Mask R-CNN

TL;DR

Introduced by He, Gkioxari, Dollár, and Girshick at Facebook AI Research in 'Mask R-CNN' (arXiv:1703.06870, March 2017).
Extends Faster R-CNN by adding a parallel branch that predicts a binary mask for each Region of Interest, producing instance segmentation alongside detection.
Introduced RoIAlign — a bilinear-interpolation replacement for RoIPool that fixes the quantisation misalignment that previously hurt mask quality.
Remains widely used in 2026 for high-accuracy instance segmentation and as the architectural ancestor of Cascade R-CNN, HTC, and most subsequent two-stage segmentation work.

Lineage#

Mask R-CNN sits at the end of a clear lineage: R-CNN (Girshick et al., 2014) introduced region proposals plus a CNN classifier; Fast R-CNN (Girshick, 2015) shared the CNN computation across proposals; Faster R-CNN (Ren et al., 2015) replaced selective search with a learned Region Proposal Network. Mask R-CNN added the mask head and the RoIAlign operation that lets that head produce pixel-precise masks.

The 2017 paper won the Marr Prize at ICCV. Almost a decade later, Mask R-CNN remains the reference two-stage detector and the most common baseline against which new instance segmentation methods are reported.

Architecture#

Backbone — typically ResNet-50/101 with Feature Pyramid Network (FPN).
Region Proposal Network — sliding-window anchor-based proposal generator on each FPN level.
RoIAlign — extracts a fixed-size feature map for each proposal using bilinear interpolation, avoiding the integer quantisation of RoIPool.
Detection head — per-RoI classification and bounding-box regression.
Mask head — small FCN per RoI emitting one binary mask per class (K × m × m output).
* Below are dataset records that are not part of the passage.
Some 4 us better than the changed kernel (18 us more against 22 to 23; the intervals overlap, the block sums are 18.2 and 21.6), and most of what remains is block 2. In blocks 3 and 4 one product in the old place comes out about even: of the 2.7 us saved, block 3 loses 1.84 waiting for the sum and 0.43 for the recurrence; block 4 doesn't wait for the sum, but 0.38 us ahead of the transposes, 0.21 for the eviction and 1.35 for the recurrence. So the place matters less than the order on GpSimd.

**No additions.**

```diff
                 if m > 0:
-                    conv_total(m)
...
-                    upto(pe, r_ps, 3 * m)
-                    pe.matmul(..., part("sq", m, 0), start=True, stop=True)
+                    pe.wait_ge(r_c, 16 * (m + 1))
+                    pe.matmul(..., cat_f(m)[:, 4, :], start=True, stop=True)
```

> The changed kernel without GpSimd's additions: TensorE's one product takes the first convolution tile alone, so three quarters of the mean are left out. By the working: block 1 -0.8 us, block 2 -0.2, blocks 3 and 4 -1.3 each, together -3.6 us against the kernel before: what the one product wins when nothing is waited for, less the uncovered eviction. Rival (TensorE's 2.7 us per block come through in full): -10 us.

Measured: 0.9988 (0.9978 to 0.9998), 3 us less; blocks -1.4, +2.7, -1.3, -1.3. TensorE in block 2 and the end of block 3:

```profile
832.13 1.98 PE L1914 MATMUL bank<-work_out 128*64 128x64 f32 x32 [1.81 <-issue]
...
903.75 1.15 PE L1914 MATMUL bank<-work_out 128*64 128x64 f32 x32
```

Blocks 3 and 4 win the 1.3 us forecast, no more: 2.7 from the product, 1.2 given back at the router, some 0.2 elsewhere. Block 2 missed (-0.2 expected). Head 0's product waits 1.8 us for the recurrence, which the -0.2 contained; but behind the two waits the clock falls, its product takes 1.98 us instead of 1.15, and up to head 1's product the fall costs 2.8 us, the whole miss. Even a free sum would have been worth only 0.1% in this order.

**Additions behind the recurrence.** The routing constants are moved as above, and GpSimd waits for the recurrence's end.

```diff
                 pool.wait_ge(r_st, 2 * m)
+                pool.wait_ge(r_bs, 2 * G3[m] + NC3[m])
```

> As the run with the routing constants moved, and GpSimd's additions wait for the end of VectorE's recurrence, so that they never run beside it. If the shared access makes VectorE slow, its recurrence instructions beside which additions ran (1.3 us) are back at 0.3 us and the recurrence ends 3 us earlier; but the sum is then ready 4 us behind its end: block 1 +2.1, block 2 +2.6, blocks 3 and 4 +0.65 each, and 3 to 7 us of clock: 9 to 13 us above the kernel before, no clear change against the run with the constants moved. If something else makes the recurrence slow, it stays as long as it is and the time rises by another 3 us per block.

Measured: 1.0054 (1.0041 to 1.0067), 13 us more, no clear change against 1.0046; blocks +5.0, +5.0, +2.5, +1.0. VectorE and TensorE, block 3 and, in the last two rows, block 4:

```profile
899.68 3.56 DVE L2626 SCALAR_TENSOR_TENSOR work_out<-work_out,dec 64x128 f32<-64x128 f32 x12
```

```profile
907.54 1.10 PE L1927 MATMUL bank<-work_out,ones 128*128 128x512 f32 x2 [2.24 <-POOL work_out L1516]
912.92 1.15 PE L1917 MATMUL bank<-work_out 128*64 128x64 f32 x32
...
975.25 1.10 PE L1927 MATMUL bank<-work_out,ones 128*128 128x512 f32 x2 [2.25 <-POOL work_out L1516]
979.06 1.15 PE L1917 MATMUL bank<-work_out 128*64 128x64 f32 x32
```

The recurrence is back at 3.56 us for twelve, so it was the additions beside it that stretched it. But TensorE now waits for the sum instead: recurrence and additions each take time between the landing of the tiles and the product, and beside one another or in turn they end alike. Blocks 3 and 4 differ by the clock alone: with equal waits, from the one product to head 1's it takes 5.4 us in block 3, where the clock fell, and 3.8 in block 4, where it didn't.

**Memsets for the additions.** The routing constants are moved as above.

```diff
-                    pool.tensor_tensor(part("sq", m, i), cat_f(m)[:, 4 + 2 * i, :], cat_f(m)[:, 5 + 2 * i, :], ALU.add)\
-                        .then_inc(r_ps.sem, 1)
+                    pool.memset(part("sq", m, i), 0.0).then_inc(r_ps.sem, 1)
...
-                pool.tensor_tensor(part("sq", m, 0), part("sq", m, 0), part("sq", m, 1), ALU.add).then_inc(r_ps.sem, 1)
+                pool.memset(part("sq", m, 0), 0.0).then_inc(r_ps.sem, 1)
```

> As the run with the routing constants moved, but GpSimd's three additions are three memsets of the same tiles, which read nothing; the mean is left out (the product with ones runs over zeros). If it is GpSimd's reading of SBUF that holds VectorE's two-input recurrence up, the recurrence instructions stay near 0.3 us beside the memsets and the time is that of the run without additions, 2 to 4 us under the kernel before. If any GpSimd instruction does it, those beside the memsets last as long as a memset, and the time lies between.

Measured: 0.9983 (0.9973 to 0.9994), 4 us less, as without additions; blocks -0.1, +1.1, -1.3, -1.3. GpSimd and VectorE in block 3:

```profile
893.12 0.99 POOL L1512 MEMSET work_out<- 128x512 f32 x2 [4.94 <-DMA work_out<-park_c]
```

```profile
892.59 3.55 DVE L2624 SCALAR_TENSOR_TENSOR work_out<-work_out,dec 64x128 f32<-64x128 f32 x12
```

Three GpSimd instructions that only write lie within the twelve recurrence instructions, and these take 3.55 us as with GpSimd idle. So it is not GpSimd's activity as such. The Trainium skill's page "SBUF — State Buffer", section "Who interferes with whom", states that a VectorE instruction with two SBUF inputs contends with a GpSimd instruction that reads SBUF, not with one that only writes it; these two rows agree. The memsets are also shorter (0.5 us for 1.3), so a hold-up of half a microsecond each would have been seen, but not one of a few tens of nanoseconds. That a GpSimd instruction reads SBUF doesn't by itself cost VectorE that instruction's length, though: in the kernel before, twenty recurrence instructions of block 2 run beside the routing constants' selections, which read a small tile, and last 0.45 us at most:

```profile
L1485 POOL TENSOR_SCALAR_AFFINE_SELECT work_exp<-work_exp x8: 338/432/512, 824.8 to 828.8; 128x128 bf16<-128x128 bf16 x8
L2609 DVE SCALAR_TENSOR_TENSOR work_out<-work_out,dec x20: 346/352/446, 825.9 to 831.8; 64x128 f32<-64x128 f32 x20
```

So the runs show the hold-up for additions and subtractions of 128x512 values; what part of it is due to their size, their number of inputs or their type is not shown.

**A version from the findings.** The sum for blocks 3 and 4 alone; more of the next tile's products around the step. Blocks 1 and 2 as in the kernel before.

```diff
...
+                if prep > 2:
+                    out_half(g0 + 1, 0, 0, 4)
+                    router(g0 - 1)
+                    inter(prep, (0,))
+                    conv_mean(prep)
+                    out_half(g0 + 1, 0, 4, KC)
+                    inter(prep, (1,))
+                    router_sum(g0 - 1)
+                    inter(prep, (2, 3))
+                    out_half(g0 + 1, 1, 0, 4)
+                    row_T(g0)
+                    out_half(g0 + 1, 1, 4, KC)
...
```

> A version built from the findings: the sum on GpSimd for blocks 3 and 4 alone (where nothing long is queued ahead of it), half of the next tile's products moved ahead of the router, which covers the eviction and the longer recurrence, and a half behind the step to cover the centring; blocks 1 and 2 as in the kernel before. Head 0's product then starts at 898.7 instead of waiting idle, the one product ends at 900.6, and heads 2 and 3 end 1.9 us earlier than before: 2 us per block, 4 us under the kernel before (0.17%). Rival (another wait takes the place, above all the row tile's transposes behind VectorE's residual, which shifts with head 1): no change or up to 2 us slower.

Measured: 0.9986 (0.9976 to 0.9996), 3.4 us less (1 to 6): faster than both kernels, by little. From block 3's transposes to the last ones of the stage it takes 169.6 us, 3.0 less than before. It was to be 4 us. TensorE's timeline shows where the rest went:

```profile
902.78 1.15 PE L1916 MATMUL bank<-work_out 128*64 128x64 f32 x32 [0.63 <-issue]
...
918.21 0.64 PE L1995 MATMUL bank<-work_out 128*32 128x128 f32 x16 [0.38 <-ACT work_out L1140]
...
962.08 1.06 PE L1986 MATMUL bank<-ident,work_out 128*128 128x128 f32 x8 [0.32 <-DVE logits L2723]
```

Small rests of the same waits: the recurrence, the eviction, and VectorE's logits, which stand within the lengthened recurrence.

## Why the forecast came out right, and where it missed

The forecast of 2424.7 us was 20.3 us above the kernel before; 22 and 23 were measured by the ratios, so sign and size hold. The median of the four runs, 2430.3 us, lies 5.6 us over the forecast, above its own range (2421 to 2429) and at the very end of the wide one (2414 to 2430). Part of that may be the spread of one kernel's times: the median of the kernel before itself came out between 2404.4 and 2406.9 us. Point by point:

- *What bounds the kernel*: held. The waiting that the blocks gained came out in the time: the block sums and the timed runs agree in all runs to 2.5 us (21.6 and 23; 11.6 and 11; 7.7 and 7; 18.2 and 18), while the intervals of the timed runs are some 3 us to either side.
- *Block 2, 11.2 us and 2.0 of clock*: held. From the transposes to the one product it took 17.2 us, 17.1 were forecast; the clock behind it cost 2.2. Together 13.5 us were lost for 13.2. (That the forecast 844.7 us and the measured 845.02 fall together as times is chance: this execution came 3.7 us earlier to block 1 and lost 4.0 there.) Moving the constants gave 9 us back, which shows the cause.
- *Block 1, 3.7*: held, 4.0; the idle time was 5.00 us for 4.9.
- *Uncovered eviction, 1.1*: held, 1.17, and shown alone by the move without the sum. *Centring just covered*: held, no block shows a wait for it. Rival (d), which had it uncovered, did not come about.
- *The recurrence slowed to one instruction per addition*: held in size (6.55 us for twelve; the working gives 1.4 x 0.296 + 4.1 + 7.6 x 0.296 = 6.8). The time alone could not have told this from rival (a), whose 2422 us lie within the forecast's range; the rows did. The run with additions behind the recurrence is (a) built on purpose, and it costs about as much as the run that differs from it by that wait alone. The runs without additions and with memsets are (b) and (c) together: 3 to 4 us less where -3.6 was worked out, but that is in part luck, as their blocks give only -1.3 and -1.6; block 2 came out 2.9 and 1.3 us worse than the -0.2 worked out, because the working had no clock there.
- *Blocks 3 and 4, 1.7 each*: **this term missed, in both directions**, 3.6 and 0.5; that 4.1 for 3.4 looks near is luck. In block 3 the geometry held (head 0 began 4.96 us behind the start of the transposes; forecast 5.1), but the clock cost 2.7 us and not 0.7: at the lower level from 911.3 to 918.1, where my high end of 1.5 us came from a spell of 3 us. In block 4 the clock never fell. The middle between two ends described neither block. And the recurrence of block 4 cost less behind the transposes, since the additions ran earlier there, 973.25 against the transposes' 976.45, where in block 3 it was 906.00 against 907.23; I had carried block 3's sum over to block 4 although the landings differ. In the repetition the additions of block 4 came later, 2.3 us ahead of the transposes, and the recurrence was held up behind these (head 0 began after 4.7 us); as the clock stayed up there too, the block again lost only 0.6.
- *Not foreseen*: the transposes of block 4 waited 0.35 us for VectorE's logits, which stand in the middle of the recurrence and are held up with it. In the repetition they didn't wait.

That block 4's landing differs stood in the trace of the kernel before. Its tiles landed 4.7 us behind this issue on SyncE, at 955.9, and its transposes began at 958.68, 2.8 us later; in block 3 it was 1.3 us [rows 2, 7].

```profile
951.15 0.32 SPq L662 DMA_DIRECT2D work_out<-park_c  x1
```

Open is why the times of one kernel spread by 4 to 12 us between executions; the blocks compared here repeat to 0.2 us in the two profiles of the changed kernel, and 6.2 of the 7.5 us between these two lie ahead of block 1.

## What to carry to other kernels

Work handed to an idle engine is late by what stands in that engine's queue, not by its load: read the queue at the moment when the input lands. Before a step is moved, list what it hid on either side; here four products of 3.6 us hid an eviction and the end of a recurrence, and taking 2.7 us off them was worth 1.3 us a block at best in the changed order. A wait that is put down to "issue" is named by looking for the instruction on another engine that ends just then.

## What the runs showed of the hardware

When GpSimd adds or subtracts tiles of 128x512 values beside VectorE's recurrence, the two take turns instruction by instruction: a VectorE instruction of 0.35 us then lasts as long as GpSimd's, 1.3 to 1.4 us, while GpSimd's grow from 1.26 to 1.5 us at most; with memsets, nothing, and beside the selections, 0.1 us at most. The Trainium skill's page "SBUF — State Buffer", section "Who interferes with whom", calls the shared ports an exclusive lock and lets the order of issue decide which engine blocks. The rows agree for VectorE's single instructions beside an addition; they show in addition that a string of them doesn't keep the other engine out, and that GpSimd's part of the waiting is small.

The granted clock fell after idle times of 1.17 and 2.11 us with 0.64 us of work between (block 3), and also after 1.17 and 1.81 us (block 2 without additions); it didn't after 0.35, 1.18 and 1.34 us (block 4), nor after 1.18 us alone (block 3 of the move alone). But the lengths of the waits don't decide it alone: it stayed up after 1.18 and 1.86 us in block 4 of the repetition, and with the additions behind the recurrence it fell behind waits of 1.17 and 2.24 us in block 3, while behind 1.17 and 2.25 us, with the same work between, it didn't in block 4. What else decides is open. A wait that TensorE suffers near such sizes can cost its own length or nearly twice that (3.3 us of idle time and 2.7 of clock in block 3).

RoIAlign — Why It Mattered#

RoIPool, used in Fast/Faster R-CNN, quantised RoI coordinates to integer grid positions twice — once when binning the RoI onto the feature map, and once when pooling within each bin. Each quantisation introduced sub-pixel misalignment that was harmless for box-level classification but ruinous for pixel-precise masks.

RoIAlign removes both quantisations. Coordinates stay continuous; bilinear interpolation samples the feature map at fractional positions. The improvement on COCO mask AP was several points and is the single biggest reason Mask R-CNN worked so well.

RoIAlign is now standard in every two-stage detector. It is one of the few cases where a single op-level fix moved the state of the art measurably.

Loss#

The training loss is the sum of three terms: classification cross-entropy, bounding-box L1, and per-pixel binary cross-entropy over the predicted mask. Mask loss is computed only on the ground-truth class — the network does not have to choose 'which mask to predict' because each class has its own mask channel.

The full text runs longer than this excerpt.